# Theory Abstract_Representability

chapter ‹Representability Assumptions›

(*<*)
theory Abstract_Representability imports Abstract_Encoding
begin
(*>*)

text ‹Here we make assumptions about various functions or relations being
representable.›

section ‹Representability of Negation›

text ‹The negation function neg is assumed to be representable by a
two-variable formula N.›

locale Repr_Neg =
Deduct2_with_False
var trm fmla Var FvarsT substT Fvars subst
eql cnj imp all exi
fls
num
prv bprv
+
Encode
var trm fmla Var FvarsT substT Fvars subst
num
enc
for
var :: "'var set" and trm :: "'trm set" and fmla :: "'fmla set"
and Var FvarsT substT Fvars subst
and eql cnj imp all exi
and fls
and num
and prv bprv
and enc ("⟨_⟩")
+
fixes N :: 'fmla
assumes
N[simp,intro!]: "N ∈ fmla"
and
Fvars_N[simp]: "Fvars N = {xx,yy}"
and
neg_implies_prv_N:
"⋀ φ.
let NN = (λ t1 t2. psubst N [(t1,xx), (t2,yy)]) in
φ ∈ fmla ⟶ Fvars φ = {} ⟶ bprv (NN ⟨φ⟩ ⟨neg φ⟩)"
and
N_unique:
"⋀ φ.
let NN = (λ t1 t2. psubst N [(t1,xx), (t2,yy)]) in
φ ∈ fmla ⟶ Fvars φ = {} ⟶
bprv (all yy (all yy'
(imp (cnj (NN ⟨φ⟩ (Var yy)) (NN ⟨φ⟩ (Var yy')))
(eql (Var yy) (Var yy')))))"
begin

text ‹NN is a notation for the predicate that takes terms and returns corresponding instances
of N, obtained by substituting its free variables with these terms. This is very convenient
for reasoning, and will be done for all the representing formulas we will consider.›

definition NN where "NN ≡ λ t1 t2. psubst N [(t1,xx), (t2,yy)]"

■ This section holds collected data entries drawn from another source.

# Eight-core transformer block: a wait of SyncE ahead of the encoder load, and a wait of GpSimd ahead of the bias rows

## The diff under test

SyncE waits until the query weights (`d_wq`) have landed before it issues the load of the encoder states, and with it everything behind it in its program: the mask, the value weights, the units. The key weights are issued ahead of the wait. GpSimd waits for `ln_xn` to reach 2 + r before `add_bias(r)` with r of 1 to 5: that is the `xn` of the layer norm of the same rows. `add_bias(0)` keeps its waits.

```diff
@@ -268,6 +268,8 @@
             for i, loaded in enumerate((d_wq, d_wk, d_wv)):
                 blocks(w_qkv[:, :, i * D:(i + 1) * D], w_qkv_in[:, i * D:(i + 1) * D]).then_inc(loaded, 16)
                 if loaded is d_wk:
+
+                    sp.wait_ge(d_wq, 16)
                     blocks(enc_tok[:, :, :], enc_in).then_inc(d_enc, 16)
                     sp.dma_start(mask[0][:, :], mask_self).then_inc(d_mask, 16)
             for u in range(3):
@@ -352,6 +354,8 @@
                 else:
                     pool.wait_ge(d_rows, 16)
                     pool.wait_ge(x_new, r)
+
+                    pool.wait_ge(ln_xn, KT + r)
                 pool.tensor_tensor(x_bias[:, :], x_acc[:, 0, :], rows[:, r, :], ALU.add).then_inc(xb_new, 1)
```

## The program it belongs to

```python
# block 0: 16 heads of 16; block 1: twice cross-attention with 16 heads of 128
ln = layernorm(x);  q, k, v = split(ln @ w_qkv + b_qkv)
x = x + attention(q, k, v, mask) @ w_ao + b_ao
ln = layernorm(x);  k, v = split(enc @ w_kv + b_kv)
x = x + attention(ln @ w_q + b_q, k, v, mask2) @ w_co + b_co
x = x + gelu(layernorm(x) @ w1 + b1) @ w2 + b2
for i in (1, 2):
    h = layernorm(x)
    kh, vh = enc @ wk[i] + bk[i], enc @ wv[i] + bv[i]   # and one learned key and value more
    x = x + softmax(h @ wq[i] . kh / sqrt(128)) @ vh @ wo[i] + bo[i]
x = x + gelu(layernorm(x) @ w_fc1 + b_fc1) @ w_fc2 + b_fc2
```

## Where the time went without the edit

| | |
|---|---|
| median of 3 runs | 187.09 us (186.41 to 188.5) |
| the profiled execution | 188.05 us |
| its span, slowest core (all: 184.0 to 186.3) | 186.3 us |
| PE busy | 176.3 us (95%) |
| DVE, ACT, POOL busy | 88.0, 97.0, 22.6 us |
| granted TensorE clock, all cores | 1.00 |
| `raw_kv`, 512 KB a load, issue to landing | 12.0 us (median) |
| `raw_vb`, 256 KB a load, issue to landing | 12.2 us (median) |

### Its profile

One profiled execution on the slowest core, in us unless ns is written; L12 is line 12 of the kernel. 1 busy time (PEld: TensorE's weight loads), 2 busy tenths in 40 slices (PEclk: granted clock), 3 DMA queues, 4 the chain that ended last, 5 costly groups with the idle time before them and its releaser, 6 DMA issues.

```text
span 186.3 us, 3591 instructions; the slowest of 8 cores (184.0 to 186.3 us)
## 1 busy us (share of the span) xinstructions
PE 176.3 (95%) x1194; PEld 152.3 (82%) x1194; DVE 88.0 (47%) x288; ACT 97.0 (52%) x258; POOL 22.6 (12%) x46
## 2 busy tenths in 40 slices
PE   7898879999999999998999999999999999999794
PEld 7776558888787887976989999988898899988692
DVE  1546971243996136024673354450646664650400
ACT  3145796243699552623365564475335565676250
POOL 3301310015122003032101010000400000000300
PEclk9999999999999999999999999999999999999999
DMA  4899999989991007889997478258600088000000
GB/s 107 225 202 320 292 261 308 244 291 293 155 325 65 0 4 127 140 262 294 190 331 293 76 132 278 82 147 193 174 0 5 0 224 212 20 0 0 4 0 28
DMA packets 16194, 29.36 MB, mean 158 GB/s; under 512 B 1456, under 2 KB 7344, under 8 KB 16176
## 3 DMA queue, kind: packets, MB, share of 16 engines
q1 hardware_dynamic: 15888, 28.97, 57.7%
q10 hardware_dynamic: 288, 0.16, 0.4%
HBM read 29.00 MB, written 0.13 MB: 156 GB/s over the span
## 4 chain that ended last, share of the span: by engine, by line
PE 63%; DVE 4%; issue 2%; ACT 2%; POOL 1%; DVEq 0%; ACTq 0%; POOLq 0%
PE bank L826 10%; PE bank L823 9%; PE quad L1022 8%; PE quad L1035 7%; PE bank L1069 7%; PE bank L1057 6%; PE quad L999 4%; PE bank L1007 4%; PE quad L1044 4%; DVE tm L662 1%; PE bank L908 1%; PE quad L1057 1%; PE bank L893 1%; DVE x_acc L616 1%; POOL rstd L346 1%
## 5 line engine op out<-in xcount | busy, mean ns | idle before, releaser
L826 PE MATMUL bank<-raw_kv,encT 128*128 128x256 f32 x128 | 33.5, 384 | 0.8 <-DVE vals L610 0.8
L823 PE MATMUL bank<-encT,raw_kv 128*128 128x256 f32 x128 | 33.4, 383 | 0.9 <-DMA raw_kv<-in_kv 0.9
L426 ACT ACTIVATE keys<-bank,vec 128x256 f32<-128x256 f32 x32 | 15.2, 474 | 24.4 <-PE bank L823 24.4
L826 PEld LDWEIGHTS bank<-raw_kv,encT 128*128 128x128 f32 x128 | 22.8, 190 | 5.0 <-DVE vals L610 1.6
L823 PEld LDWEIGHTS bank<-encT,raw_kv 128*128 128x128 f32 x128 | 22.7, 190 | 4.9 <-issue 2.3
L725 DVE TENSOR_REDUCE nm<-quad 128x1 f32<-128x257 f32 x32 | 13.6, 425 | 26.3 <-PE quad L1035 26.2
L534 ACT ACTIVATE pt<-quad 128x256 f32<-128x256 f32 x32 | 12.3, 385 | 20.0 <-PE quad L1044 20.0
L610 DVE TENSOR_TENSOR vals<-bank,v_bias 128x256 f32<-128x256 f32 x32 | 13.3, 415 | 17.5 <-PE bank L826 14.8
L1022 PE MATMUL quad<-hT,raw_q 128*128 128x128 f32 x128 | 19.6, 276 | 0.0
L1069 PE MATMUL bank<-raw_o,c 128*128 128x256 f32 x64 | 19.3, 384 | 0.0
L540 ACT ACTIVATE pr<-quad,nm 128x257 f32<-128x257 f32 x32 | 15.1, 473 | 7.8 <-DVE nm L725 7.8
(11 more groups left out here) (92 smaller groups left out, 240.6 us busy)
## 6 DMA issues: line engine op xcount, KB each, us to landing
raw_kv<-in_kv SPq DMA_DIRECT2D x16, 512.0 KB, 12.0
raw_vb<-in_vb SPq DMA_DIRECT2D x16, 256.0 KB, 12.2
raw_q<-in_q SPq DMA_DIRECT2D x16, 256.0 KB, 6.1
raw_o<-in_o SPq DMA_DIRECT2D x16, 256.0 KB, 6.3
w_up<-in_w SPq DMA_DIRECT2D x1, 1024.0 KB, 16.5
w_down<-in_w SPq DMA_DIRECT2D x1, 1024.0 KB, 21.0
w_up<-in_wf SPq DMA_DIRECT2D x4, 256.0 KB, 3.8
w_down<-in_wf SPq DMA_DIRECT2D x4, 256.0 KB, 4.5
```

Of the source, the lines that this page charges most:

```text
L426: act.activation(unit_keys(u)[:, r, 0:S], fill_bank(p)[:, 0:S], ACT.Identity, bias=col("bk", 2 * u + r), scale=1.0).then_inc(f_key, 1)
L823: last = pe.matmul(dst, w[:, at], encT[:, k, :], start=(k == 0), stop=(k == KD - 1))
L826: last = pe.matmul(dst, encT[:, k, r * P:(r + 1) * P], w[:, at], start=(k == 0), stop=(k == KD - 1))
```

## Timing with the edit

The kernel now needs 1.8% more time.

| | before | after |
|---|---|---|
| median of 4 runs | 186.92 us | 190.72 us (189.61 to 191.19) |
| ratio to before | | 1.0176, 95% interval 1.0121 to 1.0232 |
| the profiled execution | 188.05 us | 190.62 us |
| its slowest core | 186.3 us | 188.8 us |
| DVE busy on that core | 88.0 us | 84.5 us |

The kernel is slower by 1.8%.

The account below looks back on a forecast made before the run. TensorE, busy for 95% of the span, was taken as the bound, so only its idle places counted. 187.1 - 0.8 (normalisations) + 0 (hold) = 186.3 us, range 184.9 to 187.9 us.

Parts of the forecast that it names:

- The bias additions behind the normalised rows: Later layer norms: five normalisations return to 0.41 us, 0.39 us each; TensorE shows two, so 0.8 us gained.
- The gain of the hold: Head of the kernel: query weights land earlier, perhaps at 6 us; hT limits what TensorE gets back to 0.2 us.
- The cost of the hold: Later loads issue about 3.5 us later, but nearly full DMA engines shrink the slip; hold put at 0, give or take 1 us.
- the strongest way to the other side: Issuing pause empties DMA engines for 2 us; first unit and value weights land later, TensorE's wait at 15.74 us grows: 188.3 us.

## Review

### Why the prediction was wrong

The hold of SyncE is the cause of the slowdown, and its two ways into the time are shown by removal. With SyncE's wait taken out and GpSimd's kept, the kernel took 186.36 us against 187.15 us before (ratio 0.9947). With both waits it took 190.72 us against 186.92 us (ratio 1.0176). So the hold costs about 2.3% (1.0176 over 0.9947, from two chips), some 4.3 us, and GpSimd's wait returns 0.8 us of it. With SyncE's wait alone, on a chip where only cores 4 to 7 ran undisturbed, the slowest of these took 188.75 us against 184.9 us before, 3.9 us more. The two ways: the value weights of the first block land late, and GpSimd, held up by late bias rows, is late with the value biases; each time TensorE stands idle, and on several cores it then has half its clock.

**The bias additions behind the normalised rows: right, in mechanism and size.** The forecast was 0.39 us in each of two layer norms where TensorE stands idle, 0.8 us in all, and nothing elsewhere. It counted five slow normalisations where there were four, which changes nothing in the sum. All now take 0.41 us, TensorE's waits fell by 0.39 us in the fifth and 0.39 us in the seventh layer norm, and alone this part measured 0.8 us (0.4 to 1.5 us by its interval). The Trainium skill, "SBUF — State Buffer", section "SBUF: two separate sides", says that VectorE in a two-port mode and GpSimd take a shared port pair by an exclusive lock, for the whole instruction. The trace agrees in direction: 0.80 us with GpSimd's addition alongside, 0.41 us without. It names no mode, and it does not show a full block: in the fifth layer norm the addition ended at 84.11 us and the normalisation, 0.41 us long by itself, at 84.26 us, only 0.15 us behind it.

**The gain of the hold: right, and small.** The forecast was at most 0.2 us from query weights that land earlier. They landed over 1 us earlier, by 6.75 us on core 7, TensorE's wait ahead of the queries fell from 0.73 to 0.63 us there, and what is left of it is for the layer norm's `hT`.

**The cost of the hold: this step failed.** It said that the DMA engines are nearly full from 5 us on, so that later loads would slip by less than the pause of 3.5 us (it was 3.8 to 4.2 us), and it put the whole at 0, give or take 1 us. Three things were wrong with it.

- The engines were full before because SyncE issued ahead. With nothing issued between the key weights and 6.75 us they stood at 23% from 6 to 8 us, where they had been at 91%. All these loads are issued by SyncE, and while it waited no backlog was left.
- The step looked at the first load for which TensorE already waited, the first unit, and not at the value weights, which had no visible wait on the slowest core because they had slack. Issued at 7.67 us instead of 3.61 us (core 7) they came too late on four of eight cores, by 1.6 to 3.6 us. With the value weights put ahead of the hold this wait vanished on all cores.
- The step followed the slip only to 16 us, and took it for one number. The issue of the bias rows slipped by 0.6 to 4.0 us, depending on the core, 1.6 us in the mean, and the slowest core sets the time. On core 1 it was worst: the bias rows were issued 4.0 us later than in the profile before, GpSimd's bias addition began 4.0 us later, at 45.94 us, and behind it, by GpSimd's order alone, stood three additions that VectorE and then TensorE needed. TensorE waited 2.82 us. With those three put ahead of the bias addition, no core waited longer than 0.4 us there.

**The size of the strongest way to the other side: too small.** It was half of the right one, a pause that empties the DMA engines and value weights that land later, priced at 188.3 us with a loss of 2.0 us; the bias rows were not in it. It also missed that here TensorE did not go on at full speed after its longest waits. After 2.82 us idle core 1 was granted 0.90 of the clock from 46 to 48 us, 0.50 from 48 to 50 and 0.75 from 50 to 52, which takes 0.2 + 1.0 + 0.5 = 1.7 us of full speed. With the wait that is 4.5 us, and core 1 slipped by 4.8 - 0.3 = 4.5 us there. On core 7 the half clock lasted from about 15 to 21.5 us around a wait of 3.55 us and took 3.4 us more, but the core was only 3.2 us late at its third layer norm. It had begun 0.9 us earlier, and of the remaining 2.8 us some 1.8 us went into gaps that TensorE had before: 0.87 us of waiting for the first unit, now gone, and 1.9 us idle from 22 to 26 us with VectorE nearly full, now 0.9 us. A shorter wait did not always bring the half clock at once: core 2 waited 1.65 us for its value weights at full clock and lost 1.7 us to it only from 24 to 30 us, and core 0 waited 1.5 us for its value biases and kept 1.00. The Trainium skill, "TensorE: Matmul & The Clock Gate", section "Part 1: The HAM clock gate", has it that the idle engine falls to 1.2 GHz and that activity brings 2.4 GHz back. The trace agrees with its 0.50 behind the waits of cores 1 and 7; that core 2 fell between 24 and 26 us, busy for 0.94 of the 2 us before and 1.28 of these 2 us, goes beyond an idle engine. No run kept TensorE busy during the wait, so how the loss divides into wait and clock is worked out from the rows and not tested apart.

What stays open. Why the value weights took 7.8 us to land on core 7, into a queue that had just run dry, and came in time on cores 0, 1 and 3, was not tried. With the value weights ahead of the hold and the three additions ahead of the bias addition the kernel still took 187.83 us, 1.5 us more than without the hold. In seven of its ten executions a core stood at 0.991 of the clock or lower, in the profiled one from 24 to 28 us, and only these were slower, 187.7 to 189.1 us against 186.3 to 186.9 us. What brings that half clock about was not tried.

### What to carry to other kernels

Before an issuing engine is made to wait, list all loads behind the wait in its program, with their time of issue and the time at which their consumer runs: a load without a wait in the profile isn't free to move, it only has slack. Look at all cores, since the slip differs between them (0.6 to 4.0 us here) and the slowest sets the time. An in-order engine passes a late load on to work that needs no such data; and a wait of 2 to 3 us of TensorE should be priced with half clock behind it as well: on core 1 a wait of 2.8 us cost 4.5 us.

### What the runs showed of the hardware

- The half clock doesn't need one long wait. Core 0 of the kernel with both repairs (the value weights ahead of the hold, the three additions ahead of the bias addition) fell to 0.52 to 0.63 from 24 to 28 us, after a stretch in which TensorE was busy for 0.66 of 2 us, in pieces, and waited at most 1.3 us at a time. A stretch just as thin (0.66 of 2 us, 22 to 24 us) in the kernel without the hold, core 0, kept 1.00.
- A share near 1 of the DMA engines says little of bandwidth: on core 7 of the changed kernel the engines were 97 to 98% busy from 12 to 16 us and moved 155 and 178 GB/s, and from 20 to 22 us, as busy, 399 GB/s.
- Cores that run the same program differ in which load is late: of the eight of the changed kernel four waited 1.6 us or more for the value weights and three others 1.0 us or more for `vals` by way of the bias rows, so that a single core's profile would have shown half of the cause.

lemma NN_def2: "t1 ∈ trm ⟹ t2 ∈ trm ⟹ yy ∉ FvarsT t1 ⟹
NN t1 t2 = subst (subst N t1 xx) t2 yy"
unfolding NN_def by (rule psubst_eq_rawpsubst2[simplified]) auto

lemma NN_neg:
"φ ∈ fmla ⟹ Fvars φ = {} ⟹ bprv (NN ⟨φ⟩ ⟨neg φ⟩)"
using neg_implies_prv_N unfolding Let_def NN_def by meson

lemma NN_unique:
assumes "φ ∈ fmla" "Fvars φ = {}"
shows "bprv (all yy (all yy'
(imp (cnj (NN ⟨φ⟩ (Var yy)) (NN ⟨φ⟩ (Var yy')))
(eql (Var yy) (Var yy')))))"
using assms N_unique unfolding Let_def NN_def by meson

lemma NN[simp,intro]:
"t1 ∈ trm ⟹ t2 ∈ trm ⟹ NN t1 t2 ∈ fmla"
unfolding NN_def by auto

lemma Fvars_NN[simp]: "t1 ∈ trm ⟹ t2 ∈ trm ⟹ yy ∉ FvarsT t1 ⟹
Fvars (NN t1 t2) = FvarsT t1 ∪ FvarsT t2"
by (auto simp add: NN_def2 subst2_fresh_switch)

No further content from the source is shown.